How it works: The authors built GNNs up to more than 100 layers deep, including an encoder (a vanilla neural network), a graph network made up of message-passing blocks (each a trio of vanilla neural networks), and a decoder (another vanilla neural network). Among other experiments, they trained a GNN on 4 million graphs of molecules, in which nodes are atoms and edges are bonds between them, to estimate a particular key property called the HOMO-LUMO gap. (This property helps determine a molecule’s behavior in the presence of light, electricity, and other chemicals.)
- Given a graph, the encoder generated an initial representation of each edge, each node, and the entire graph.

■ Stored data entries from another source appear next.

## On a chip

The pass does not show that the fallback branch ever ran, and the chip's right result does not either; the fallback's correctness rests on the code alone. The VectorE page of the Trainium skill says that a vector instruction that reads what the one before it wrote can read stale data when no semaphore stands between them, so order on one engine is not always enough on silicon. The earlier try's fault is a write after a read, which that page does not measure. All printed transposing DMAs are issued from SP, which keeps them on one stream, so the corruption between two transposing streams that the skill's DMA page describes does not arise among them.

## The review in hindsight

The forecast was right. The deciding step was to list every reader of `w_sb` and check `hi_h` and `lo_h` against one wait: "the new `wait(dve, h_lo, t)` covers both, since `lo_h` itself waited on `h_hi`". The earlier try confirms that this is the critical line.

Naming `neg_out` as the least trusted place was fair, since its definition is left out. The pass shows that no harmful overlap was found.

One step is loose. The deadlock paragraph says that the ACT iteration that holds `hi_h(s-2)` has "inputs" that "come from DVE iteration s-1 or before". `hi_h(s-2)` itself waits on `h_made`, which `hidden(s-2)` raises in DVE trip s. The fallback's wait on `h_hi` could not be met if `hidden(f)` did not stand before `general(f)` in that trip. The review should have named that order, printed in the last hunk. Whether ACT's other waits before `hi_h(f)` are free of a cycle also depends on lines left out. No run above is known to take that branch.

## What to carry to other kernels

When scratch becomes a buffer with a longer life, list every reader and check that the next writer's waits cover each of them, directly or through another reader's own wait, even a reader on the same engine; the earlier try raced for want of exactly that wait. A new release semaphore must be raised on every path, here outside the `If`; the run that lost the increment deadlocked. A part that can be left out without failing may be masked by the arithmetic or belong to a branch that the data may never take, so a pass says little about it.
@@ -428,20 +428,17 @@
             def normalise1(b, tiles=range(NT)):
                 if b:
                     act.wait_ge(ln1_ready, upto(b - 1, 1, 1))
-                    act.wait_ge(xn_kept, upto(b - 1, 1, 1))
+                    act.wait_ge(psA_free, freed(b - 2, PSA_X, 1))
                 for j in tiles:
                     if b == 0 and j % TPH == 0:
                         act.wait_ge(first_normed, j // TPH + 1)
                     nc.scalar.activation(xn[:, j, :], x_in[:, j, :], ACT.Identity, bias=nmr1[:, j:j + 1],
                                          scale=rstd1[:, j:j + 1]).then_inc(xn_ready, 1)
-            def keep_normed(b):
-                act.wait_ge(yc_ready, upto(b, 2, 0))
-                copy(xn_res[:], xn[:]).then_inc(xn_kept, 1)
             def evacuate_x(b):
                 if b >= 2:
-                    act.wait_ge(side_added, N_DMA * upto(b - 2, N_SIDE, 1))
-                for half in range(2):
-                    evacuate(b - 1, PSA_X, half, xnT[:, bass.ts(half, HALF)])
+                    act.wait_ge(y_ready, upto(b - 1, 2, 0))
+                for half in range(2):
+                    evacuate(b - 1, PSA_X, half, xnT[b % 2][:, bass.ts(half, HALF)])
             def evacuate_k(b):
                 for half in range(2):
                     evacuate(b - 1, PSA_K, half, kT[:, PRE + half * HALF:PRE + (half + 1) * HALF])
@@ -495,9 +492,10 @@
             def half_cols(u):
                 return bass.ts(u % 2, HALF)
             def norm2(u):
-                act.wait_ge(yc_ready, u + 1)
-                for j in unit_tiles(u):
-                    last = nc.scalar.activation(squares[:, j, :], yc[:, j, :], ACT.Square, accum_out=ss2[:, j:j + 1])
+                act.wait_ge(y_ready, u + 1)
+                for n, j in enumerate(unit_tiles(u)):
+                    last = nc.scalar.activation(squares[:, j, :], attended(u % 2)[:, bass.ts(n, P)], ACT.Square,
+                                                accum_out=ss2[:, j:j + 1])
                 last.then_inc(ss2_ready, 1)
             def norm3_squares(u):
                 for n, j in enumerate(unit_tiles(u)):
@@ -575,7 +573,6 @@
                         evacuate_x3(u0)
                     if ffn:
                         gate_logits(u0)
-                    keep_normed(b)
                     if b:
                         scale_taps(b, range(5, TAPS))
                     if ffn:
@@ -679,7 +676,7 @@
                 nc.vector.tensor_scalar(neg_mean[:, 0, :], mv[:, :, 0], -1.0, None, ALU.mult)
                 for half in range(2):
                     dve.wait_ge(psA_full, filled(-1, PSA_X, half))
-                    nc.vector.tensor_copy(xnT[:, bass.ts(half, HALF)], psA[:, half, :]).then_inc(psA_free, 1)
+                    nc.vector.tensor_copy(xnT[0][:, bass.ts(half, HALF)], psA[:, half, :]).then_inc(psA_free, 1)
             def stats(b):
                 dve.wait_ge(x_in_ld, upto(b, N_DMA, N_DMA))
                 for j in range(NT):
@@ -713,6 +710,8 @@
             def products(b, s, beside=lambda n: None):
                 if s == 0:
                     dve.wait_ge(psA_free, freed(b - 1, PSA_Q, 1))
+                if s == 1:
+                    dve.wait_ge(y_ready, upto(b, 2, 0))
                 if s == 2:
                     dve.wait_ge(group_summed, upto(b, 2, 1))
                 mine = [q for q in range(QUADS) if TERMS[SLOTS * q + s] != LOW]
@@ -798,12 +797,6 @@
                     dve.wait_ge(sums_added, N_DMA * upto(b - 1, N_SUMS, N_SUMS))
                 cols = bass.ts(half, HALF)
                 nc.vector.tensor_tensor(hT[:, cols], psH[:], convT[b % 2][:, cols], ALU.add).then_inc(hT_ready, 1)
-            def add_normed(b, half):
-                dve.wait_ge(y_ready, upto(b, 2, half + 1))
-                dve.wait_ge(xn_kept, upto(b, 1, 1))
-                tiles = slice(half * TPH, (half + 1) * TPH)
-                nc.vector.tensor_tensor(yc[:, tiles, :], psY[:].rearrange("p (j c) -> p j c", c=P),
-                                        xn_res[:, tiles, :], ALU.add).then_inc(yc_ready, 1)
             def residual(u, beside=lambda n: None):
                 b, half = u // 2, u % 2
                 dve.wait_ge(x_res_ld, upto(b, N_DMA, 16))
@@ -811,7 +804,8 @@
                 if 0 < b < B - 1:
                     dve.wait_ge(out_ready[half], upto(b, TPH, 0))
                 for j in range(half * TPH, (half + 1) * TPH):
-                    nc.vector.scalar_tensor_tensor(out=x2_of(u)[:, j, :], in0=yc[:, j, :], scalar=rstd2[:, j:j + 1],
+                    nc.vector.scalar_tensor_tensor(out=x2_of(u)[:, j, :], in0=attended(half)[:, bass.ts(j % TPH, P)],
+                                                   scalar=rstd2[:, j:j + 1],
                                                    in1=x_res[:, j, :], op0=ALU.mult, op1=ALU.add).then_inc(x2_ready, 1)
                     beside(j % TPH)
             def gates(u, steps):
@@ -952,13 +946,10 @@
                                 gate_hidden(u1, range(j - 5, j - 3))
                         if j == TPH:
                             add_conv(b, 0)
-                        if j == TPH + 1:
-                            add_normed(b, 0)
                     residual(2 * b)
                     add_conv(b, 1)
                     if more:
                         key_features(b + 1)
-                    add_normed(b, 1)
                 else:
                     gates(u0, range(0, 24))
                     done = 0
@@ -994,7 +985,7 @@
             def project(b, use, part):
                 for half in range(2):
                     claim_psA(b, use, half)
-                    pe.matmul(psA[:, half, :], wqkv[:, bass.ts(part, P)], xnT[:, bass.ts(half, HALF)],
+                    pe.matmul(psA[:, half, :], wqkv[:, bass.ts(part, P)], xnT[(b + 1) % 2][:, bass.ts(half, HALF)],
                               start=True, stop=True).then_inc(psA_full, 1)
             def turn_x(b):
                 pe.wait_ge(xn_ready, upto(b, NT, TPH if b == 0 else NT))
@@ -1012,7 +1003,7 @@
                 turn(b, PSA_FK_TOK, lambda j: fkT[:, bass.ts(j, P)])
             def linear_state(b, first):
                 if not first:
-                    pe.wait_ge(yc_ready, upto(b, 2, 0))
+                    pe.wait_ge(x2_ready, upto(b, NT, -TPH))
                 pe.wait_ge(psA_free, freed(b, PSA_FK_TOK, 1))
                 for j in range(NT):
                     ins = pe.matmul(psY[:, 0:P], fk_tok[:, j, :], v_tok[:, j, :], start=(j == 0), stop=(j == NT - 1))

- A series of message passing blocks updated the representations iteratively: (1) A three-layer vanilla neural network updated each edge representation based on the previous representation, the two nodes on either side, and the graph. (2) A three-layer vanilla neural network updated each node representation based on the previous representation, all connected edges, and the graph. (3) A three-layer vanilla neural network updated the graph representation based on the previous representation, all edges, and all nodes.
- Given the final representation of the graph, the decoder computed the HOMO-LUMO gap.
- To improve the representations, the authors used Noisy Nodes self-supervision, which perturbed the representations of nodes or edges and penalized the GNN depending on how well it reconstructed them.
Results: The authors tested GNNs with different numbers of message-passing blocks. Performance on the validation set improved progressively with more message-passing blocks up to 32 — 104 layers total — but showed no benefit beyond that depth. A version with 8 message-passing blocks achieved ~0.128 mean absolute error, one with 16 achieved ~0.124 mean absolute error, and one with 32 achieved ~0.121 mean absolute error.
Why it matters: Not all types of data can be represented easily as an image or text — consider a social network — but almost all can be represented as a graph. This suggests that deep GNNs could prove useful in solving a wide variety of problems.
We’re thinking: CNNs and RNNs have become more powerful with increasing depth. GNNs may have a lot of room to grow.